5. Pengembangan Kelembagaan
Kelembagaan petani merupakan unsur yang sangat penting untuk mendukung pengembangan usaha bisnis hortikultura, guna merespon pasar dan persaingan, meningkatkan efisiensi produksi, serta mengefektifkan pelayanan yang menunjang pengembangan usaha agribisnis. Kelembagaan usaha menjadikan petani memiliki kemandirian usaha dan menumbuhkan jiwa kewirausahaan untuk mampu bersaing. Pengembangan kelembagaan di tingkat petani diarahkan untuk membentuk kelompok tani, asosiasi produsen atau koperasi usaha sehingga dapat meningkatkan posisi tawar (bargaining position). Untuk memperkuat aspek kelembagaan, maka ada beberapa hal yang perlu dilakukan diantaranya : penguatan manajemen kelompok melalui pola partisipatif, fasilitasi kemitraan antara kelompok tani dengan pedagang atau pengusaha, fasilitasi pertemuan pelaku usaha untuk pengaturan logistik dan distribusi, pertemuan pelaku usaha dalam rangka tukar-menukar informasi suplai dan distribusi, disamping penguatan modal usaha kelompok.
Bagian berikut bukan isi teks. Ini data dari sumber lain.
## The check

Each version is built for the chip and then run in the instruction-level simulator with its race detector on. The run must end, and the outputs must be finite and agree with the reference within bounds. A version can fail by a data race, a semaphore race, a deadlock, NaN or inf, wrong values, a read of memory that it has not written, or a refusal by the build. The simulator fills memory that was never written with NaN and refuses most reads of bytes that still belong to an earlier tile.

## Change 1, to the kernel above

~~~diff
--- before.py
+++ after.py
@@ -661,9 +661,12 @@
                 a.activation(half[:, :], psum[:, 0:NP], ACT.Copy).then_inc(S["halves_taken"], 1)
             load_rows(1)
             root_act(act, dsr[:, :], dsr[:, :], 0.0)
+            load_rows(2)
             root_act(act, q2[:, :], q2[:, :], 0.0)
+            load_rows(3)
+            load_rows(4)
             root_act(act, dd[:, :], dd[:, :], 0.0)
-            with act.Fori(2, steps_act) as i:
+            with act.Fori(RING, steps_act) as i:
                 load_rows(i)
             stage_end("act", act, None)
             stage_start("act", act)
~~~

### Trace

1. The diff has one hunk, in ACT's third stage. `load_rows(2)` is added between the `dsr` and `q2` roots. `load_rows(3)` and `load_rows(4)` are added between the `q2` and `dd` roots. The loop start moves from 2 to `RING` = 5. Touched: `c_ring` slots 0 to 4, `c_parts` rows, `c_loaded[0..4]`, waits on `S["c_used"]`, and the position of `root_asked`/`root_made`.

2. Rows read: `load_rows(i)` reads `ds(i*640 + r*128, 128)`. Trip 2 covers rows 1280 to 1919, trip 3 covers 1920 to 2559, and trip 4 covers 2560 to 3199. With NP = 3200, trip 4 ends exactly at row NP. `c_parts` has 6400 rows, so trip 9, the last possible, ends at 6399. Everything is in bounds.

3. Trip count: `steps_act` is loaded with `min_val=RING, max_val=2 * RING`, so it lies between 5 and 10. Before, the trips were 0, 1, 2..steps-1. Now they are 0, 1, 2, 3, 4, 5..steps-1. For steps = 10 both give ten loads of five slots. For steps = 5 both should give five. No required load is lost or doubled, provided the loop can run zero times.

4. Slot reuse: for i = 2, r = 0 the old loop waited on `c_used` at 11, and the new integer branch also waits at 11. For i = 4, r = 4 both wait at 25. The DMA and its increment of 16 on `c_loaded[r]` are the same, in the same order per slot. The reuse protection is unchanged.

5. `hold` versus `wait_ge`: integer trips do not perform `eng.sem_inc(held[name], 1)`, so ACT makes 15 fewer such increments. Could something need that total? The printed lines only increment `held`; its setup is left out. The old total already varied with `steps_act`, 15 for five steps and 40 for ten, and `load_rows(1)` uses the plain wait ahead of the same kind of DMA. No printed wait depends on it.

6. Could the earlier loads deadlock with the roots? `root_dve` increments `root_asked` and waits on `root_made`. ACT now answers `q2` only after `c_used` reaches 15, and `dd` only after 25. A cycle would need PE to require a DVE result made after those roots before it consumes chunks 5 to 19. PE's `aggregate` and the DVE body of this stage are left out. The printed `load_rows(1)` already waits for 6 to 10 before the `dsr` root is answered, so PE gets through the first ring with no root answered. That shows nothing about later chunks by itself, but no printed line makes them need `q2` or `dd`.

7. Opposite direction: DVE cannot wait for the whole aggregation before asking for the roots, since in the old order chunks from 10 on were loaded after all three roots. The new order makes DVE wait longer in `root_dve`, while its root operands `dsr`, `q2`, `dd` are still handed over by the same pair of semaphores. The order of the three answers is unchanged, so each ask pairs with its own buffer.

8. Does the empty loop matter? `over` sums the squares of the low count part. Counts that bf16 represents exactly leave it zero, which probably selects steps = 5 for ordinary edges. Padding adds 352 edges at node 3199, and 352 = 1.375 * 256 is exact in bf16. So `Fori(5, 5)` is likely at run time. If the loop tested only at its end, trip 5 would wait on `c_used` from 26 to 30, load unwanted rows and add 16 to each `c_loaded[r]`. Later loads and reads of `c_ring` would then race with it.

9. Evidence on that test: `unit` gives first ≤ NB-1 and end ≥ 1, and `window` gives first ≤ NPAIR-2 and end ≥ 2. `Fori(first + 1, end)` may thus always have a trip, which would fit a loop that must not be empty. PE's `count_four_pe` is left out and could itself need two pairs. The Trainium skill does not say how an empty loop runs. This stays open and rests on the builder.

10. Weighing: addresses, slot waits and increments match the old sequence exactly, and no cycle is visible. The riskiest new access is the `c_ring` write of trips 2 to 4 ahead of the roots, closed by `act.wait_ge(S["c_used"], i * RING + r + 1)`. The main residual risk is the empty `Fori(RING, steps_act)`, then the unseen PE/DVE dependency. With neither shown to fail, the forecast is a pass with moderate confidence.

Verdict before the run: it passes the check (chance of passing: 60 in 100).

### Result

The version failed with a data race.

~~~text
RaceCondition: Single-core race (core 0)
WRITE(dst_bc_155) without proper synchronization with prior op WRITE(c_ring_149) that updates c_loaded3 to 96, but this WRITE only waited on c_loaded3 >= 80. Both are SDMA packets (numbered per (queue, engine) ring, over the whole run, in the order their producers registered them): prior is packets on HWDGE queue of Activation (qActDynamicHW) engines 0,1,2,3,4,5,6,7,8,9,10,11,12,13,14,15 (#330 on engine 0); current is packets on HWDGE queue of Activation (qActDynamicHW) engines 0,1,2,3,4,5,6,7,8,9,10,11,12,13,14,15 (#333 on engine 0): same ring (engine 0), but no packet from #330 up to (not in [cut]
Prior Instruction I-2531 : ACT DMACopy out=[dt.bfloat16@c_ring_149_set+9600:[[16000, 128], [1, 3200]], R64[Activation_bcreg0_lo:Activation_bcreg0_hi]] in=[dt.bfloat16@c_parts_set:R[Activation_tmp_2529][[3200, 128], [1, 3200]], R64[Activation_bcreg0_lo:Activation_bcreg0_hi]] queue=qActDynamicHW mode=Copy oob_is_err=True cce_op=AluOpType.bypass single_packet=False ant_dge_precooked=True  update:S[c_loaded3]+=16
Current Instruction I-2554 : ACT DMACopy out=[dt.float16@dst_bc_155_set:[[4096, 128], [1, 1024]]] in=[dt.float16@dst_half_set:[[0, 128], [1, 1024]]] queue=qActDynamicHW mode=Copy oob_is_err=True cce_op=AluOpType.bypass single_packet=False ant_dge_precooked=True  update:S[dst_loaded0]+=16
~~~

6. Peningkatan Konsumsi dan Akselerasi Ekspor
Dalam pengembangan hortikultura, berbagai upaya peningkatan produksi dan mutu hortikultura perlu diikuti oleh upaya peningkatan konsumsi, yang merupakan kesatuan dengan aspek produksi dan distribusi (produksi tidak dapat menaikkan tanpa peningkatan konsumsi).

Konsumsi buah dan sayuran di Indonesia saat ini masih relatif rendah bila dibandingkan dengan rekomendasi FAO sebesar 65 kg/kapita/tahun. Pada saat ini konsumsi sayuran per kapita di Indonesia sebesar 35,30 kg/kapita/tahun, sedangkan untuk buah-buahan sebanyak 31,56 kg/kapita/tahun. Peningkatan konsumsi di dalam negeri ditempuh melalui berbagai upaya, antara lain dengan upaya pemasyarakatan peningkatan konsumsi sayuran buah-buahan dalam bentuk promosi, kampanye, gerakan dan sosialisasi dengan bekerjasama dengan instansi terkait, khususnya Departemen Pendidikan Nasional (Sekolah Dasar), Departemen Dalam Negeri (PKK), Dharma wanita, Departemen Kesehatan (Ahli Gizi).

Untuk peningkatan ekspor hortikultura ditempuh melalui upaya-upaya sebagai berikut : :
a. Peningkatan mutu produk sesuai dengan persyaratan importir.
b. Pemenuhan persyaratan perkarantinaan (Sanitary and Phytosanitary = SPS) sesuai dengan ISPM yang ada dan CITES (Kehutanan).
c. Inisiasi protokol ekspor hortikultura
d. Penyediaan dan fasilitasi informasi pasar internasional
e. Penguatan jejaring kerja stakeholders hortikultura (lintas sektor dan para pelaku usaha)
f. Pengembangan kawasan gerbang ekspor.